Le 7 avril 2017, Bruno Tshibala est nommé Premier ministre. Félix Tshisekedi, fils d’Étienne Tshisekedi – décédé en février -, qui briguait ce poste, accuse le président d’être « le principal obstacle au processus démocratique ».

Kabila au pouvoir jusqu’au début 2019

Le 5 novembre 2017, la Commission électorale annonce plusieurs scrutins, dont la présidentielle, le 23 décembre 2018. M. Kabila restera jusqu’en janvier 2019. L’opposition exige son départ dès fin 2017. L’épiscopat déplore « l’usage disproportionné de la force » par la police, citant « au moins » 56 morts, dont 52 « par balle », dans des manifestations entre avril et octobre 2017. Les 31 décembre et 21 janvier, une quinzaine de personnes sont tuées dans la répression de marches interdites, à l’appel d’un « comité laïc de coordination », proche de l’Eglise catholique. Nouvelle marche et deux nouveaux morts dans la répression le 25 février 2018. L’ONU et les pays occidentaux durcissent le ton contre Kinshasa.

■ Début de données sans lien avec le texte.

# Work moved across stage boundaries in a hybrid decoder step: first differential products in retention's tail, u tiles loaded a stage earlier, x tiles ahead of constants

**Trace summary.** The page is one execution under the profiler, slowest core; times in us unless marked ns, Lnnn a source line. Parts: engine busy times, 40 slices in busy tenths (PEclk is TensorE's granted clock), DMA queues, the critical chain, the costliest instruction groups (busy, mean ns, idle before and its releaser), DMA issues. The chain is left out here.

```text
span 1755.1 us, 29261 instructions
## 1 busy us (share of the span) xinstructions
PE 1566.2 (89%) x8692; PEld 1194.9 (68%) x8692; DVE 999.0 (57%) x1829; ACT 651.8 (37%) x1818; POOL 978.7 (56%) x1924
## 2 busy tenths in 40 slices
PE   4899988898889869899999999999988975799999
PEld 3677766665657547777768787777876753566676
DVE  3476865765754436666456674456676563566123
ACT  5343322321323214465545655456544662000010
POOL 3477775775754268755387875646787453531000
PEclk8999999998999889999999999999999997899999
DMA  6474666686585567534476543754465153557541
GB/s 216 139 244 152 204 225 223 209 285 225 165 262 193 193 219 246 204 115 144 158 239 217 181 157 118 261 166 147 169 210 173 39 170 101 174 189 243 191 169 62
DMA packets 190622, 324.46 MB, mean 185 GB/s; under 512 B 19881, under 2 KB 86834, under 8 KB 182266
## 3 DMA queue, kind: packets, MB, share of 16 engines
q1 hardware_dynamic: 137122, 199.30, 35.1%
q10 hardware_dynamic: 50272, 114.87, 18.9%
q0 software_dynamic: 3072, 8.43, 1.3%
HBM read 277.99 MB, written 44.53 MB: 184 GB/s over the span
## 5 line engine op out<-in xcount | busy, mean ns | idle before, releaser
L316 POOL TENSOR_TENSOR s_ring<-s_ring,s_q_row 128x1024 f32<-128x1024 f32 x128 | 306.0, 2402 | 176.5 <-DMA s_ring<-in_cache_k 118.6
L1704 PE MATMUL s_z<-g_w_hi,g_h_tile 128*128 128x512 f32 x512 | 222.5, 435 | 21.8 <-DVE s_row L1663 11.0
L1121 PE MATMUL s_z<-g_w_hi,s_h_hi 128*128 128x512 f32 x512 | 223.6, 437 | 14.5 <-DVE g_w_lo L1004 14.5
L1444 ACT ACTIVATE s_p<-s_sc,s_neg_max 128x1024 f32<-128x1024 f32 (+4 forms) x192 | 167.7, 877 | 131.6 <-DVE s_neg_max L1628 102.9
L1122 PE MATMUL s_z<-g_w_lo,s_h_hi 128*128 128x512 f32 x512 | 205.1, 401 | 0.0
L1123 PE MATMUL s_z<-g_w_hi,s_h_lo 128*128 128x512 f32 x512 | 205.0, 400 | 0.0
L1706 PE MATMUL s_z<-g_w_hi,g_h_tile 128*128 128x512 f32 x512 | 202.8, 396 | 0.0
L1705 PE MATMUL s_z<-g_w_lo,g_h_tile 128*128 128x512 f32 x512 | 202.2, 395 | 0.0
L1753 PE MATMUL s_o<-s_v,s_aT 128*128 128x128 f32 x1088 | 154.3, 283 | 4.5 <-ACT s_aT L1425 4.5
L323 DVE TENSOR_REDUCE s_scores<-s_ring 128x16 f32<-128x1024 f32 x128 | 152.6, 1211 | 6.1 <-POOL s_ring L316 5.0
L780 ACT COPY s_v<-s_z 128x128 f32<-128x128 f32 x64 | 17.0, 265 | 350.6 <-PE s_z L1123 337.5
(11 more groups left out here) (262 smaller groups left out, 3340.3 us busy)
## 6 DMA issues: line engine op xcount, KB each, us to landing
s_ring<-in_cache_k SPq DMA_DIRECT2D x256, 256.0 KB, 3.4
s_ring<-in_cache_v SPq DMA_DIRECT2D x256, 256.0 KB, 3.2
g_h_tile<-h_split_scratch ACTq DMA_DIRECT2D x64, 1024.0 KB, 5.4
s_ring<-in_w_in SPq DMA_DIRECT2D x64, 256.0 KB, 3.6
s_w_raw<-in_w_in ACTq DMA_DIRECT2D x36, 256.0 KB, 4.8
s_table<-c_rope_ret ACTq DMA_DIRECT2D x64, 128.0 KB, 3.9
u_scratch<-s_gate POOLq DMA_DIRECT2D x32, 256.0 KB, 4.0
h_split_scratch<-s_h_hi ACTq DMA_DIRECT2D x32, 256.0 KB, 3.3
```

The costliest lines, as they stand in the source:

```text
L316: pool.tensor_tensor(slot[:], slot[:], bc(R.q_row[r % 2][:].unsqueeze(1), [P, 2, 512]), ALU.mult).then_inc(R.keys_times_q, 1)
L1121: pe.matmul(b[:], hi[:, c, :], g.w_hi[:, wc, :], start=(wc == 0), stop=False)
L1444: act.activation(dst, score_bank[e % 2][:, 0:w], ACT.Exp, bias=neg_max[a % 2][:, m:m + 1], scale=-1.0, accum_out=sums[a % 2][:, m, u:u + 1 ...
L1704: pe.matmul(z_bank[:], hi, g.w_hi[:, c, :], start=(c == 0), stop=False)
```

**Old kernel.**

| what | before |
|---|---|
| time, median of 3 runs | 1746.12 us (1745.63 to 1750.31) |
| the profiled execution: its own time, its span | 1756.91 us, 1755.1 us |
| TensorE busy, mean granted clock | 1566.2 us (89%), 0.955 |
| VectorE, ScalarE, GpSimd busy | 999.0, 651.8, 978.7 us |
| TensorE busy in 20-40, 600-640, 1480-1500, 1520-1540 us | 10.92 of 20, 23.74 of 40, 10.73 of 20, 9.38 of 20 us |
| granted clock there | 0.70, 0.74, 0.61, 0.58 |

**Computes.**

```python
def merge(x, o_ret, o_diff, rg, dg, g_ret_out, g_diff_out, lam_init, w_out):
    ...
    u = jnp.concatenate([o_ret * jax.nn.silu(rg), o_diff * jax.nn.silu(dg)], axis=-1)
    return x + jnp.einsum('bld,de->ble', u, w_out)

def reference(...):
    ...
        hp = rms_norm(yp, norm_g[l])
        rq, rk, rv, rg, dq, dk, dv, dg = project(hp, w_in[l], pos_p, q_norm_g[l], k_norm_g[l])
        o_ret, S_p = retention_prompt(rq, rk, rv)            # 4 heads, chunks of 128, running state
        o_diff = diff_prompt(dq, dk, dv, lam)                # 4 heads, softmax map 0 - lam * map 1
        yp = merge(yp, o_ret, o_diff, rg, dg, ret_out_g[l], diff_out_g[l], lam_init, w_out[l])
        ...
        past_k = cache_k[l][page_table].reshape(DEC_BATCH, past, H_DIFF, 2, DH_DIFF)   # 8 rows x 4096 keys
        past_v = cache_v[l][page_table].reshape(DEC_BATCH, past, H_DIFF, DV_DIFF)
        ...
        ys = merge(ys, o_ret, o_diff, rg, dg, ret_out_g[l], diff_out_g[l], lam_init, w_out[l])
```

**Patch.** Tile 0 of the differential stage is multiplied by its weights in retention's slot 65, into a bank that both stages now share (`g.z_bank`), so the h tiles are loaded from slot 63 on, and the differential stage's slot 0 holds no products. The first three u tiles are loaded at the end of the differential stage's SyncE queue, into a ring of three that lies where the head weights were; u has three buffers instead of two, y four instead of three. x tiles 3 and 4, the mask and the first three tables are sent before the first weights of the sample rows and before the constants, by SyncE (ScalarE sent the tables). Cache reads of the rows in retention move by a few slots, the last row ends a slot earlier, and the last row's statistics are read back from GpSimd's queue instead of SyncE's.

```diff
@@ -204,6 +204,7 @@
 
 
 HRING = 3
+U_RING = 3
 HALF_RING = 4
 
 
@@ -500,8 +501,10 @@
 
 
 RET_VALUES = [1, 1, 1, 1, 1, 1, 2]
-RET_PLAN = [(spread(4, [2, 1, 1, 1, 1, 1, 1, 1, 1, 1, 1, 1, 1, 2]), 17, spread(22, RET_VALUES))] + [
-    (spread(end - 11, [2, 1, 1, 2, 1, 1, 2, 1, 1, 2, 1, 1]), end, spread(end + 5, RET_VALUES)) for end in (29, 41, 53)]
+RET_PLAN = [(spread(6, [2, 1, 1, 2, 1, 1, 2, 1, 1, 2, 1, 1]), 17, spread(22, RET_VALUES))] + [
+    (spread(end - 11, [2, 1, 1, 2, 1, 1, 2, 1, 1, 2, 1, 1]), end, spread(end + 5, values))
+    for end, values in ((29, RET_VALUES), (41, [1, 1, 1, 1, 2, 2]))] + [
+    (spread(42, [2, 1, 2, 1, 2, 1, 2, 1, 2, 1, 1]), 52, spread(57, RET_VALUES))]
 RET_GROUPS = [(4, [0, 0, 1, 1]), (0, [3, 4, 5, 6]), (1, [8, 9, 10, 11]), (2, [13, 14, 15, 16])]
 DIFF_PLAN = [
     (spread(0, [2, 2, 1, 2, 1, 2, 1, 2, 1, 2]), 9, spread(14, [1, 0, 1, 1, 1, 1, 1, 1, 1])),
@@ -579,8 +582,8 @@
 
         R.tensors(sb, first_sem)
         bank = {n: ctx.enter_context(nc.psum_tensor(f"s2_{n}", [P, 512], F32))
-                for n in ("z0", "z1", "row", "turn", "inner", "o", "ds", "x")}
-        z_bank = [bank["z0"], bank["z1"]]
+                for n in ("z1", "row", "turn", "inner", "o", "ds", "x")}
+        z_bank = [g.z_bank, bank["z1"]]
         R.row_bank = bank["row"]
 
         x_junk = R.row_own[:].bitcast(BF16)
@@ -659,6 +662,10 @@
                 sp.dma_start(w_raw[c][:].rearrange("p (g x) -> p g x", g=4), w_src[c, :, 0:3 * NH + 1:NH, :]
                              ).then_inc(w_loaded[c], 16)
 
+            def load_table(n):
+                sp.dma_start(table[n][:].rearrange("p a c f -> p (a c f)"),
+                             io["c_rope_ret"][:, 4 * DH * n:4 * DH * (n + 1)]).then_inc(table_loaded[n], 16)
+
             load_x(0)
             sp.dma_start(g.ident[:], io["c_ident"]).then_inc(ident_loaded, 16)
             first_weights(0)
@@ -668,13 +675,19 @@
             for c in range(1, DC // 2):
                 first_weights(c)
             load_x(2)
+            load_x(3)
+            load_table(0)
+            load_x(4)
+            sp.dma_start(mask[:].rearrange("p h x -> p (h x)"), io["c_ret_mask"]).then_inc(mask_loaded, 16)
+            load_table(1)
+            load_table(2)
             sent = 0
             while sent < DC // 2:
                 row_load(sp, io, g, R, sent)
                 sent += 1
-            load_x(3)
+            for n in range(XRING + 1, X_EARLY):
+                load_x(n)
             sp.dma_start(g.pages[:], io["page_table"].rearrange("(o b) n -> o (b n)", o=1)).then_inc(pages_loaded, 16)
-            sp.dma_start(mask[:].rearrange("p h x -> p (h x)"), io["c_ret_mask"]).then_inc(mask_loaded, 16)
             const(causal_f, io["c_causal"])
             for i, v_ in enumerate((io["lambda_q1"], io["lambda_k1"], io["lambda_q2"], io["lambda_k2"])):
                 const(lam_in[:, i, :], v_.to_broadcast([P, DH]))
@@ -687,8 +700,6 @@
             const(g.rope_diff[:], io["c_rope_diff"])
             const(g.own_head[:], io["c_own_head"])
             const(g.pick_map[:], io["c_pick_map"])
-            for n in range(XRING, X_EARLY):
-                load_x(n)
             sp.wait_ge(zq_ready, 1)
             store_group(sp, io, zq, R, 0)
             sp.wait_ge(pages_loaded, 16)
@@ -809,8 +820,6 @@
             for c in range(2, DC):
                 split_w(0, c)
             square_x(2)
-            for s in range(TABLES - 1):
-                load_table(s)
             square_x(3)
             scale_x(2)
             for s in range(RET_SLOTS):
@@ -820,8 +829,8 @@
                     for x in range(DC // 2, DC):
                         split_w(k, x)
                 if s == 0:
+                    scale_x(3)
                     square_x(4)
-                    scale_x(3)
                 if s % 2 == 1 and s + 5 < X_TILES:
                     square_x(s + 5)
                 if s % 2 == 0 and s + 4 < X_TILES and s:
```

Bemba acquitté et candidat

Le 8 juin 2018, la Cour pénale internationale (CPI) acquitte en appel l’ancien chef de guerre Jean-Pierre Bemba, arrêté en 2008 et condamné en première instance à 18 ans de prison pour crimes de guerre et crimes contre l’humanité en Centrafrique en 2002-2003.

Le 2 août, Jean-Pierre Bemba dépose sa candidature à la présidentielle, au lendemain de son retour triomphal à Kinshasa. Il est toujours poursuivi dans une affaire annexe de subornation de prison pour laquelle le parquet de la CPI a requis cinq ans de prison.

Katumbi empêché de rentrer –

Les 3 et 4 août, l’opposant en exil Moïse Katumbi est bloqué à la frontière zambienne, d’où il voulait rentrer en RDC pour déposer sa candidature à la présidentielle avant la date-butoir du 8 août. Ancien allié du président Kabila passé à l’opposition fin 2015, l’ex-gouverneur du Katanga, avait été autorisé à quitter la RDC en mai 2016 pour des raisons médicales. Il a depuis été condamné à trois ans de prison dans une affaire dont il nie tout fondement.